In July and August of 2005, she went to Europe for the first time. Traveling with James and his family, she saw a good deal of Scotland and England and then made stops in the Netherlands and Paris. In some ways, it was the trip of a lifetime. She particularly enjoyed staying in Durham Castle. At the tower of London she shyly asked James to take a picture of her with one of the red-coated guardsmen. James and his family enjoyed traveling with June so much that they returned to England the following summer for a shorter time. On this second trip, she particularly enjoyed walking over the hills of southern England to see the White Horse of Effington.
June had a lifelong desire to contact her long lost cousins in England. Unfortunately, it as only after these trips to England that James, in the course of tracing the family history, made contact with many of her cousins. She corresponded extensively with Pauline Strauss, daughter of her uncle Harold Abercrombie. June and Pauline immediately hit it off.

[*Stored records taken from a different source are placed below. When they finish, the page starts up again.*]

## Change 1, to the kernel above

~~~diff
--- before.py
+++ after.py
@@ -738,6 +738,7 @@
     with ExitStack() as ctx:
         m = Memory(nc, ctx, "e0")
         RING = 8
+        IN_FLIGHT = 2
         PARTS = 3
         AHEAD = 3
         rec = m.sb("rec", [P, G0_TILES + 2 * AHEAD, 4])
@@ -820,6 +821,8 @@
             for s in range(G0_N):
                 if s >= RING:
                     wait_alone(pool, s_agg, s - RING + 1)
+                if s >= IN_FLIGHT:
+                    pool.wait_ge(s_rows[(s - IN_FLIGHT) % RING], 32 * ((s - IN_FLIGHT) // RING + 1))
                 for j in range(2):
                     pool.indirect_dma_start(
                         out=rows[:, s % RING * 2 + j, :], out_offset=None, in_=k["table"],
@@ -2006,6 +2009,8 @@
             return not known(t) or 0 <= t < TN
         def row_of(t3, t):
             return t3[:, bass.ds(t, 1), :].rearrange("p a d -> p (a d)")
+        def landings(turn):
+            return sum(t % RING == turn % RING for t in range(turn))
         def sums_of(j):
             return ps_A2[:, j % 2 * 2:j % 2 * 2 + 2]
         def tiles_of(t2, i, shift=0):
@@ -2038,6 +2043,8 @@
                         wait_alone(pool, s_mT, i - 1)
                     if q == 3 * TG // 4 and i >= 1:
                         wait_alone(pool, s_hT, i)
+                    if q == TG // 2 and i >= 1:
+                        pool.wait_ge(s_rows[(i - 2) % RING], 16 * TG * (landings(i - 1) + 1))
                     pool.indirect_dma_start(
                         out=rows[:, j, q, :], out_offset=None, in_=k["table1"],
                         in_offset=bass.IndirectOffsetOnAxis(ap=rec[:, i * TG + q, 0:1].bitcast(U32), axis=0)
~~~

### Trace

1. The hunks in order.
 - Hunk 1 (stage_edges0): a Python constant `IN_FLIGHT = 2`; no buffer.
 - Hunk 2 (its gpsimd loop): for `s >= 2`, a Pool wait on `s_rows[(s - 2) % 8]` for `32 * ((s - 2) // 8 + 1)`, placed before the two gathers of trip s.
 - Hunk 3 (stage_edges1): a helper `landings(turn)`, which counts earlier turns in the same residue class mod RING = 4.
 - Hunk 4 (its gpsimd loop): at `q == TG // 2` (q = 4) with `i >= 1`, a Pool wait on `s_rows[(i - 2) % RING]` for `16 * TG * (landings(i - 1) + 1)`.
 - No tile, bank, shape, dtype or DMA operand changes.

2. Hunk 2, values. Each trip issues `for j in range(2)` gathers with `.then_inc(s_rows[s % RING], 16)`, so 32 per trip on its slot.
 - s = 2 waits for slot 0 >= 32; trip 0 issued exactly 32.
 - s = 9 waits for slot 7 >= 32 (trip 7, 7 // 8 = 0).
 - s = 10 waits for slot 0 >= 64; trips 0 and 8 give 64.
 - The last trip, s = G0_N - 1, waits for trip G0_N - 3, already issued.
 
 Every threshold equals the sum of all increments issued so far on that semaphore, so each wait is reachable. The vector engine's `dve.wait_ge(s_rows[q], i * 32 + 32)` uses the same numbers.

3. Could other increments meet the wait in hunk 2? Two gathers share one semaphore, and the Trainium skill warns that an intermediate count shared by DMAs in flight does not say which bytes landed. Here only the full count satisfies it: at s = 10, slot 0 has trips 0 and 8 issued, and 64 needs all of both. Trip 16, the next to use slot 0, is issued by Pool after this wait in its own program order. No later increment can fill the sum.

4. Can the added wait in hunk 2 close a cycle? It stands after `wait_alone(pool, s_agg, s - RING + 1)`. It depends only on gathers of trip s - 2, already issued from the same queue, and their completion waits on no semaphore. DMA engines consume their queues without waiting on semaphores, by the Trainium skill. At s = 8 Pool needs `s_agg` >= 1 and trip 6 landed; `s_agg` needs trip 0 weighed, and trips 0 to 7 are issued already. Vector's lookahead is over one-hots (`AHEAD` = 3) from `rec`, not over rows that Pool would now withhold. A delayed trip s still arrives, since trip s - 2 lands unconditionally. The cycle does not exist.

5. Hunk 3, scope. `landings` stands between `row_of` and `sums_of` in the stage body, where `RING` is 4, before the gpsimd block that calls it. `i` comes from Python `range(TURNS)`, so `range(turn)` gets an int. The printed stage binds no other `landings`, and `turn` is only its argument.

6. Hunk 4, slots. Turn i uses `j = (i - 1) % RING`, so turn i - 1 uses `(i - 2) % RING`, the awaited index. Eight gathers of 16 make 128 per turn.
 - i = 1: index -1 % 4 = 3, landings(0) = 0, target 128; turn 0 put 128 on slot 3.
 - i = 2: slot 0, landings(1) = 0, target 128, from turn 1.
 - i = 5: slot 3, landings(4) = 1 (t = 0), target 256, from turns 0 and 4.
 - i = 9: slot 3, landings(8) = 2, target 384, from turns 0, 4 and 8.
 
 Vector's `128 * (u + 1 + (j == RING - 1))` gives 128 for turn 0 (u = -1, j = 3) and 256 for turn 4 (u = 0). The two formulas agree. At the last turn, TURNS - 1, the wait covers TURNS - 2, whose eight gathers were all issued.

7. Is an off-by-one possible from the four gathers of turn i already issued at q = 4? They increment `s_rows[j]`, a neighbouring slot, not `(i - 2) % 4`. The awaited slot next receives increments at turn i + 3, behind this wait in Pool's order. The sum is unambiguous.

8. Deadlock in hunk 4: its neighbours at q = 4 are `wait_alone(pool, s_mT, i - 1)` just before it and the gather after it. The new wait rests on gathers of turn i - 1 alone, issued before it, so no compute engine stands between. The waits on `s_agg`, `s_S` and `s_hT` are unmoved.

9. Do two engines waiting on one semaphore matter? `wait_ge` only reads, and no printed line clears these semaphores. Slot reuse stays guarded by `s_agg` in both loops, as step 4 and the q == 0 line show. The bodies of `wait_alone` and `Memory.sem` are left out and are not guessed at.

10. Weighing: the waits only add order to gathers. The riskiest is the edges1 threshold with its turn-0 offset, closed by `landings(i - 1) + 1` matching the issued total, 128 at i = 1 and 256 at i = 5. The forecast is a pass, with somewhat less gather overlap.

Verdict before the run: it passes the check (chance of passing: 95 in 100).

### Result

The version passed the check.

On the weekend before her death, June went to Victoria to visit her eldest son and his family, traveling with Doug. Her health was failing. A long-time sufferer from diabetes, June's kidney's had recently been damaged. She was receiving excellent treatment and her family was hopeful that she was recovering, and everyone hoped that her condition would be brought under control. She spoke with James and Laurel about the possibility of going to England again in the summer to visit Pauline Strauss. She told James that all of her life she wished to see another person with a face like hers. Clearly, however, she knew that her health was failing. She gave a number of documents relating to family history, including her birth certificate, to James. She had a discussion with Doug and James about possibly transferring ownership of her house to her children. Although she was in some discomfort (in part because she was suffering from a cold), she passed a pleasant weekend with her Victoria relations. Piers and Julia will always have cherished memories of that last visit.
On the evening of Sunday, March 29th, Doug drove her home. She must have died some time during the night. Doug phoned at 9 a.m. and did not receive an answer. She did not answer again in the early afternoon so Doug went around to the house on Denbigh Ave. He found June lying peacefully in her bed. The examining doctor concluded that her blood pressure had risen due to the kidney damage and this had triggered a massive heart attack. She had not suffered and likely was never conscious. She died in her own bed, at home, which is what she wanted.
June will be remembered as a strong and independent woman with a profound sense of justice and rectitude, who loved her family and was deeply committed to her community. She will be sorely missed by all who knew her.